PROBLEM DETAILS: In the entries below, how many lines include "load"? Reply with the number and nothing more.

*** Opening of EXERCISE INPUT ***

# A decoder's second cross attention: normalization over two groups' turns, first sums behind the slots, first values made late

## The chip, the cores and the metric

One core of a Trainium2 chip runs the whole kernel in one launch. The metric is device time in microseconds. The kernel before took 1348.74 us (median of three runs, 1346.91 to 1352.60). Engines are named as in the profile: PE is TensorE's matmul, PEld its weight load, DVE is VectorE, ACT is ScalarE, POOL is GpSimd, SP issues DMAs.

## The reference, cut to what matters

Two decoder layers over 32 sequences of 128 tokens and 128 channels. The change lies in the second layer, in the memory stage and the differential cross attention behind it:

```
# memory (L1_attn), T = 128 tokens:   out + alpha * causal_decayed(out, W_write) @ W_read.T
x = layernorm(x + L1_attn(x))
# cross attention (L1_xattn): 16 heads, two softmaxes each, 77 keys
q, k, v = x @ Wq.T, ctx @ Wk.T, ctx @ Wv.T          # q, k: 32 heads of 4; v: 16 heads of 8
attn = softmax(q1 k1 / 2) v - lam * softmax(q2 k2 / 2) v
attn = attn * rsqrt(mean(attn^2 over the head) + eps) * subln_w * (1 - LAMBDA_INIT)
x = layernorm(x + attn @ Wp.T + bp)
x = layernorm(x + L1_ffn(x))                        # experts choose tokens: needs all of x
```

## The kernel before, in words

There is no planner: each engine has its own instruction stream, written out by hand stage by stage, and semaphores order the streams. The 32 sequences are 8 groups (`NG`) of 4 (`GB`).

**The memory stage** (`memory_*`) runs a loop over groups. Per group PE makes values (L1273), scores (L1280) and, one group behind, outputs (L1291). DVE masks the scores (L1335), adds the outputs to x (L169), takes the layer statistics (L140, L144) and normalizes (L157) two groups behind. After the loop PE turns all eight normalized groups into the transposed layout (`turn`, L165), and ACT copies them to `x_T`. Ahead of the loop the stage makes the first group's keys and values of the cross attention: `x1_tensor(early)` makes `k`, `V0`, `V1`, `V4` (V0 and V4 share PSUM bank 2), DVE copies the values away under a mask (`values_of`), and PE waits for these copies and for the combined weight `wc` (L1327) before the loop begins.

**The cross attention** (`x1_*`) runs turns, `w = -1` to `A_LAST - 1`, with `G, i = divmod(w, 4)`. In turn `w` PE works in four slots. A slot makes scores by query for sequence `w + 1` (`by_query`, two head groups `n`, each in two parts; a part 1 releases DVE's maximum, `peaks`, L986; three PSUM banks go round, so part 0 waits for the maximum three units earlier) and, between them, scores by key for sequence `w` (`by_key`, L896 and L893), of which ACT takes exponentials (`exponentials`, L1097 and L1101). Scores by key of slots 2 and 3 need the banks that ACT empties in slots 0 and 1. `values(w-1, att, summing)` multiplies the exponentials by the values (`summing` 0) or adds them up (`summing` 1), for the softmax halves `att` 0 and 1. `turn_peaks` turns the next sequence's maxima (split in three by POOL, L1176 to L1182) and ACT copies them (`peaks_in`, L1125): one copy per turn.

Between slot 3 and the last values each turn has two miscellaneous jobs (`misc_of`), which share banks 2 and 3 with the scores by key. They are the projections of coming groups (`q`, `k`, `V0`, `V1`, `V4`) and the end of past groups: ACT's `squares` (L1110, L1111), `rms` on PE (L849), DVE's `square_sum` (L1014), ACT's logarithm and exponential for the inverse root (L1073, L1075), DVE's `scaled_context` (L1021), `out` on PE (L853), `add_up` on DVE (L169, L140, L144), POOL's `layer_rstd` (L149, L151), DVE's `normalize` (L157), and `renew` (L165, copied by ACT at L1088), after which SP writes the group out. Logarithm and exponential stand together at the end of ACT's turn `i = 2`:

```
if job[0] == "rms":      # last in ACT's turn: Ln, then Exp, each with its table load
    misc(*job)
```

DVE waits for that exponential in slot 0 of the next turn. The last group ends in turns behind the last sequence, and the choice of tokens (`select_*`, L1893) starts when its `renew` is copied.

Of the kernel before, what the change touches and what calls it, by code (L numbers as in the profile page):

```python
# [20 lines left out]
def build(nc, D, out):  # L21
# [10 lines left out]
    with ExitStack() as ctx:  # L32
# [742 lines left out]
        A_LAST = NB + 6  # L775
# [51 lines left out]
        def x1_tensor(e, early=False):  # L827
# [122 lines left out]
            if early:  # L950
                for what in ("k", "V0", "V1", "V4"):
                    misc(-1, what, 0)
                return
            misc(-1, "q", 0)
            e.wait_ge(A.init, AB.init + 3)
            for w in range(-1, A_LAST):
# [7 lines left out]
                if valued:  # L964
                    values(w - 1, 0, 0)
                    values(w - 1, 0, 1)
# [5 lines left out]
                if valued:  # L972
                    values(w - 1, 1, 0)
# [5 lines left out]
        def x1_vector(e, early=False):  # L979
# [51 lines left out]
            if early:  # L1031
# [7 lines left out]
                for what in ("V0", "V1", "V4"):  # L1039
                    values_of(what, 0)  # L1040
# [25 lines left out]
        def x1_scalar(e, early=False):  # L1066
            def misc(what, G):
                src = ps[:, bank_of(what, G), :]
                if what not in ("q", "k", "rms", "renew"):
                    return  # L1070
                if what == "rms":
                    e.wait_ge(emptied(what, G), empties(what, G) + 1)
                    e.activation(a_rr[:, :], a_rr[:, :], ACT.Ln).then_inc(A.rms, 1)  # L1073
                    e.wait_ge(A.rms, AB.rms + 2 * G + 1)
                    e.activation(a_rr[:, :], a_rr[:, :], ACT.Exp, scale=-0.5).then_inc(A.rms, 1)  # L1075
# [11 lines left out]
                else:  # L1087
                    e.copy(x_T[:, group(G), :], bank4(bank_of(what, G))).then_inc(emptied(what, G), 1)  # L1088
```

*** Close of EXERCISE INPUT ***

SOLVED EXERCISE: 2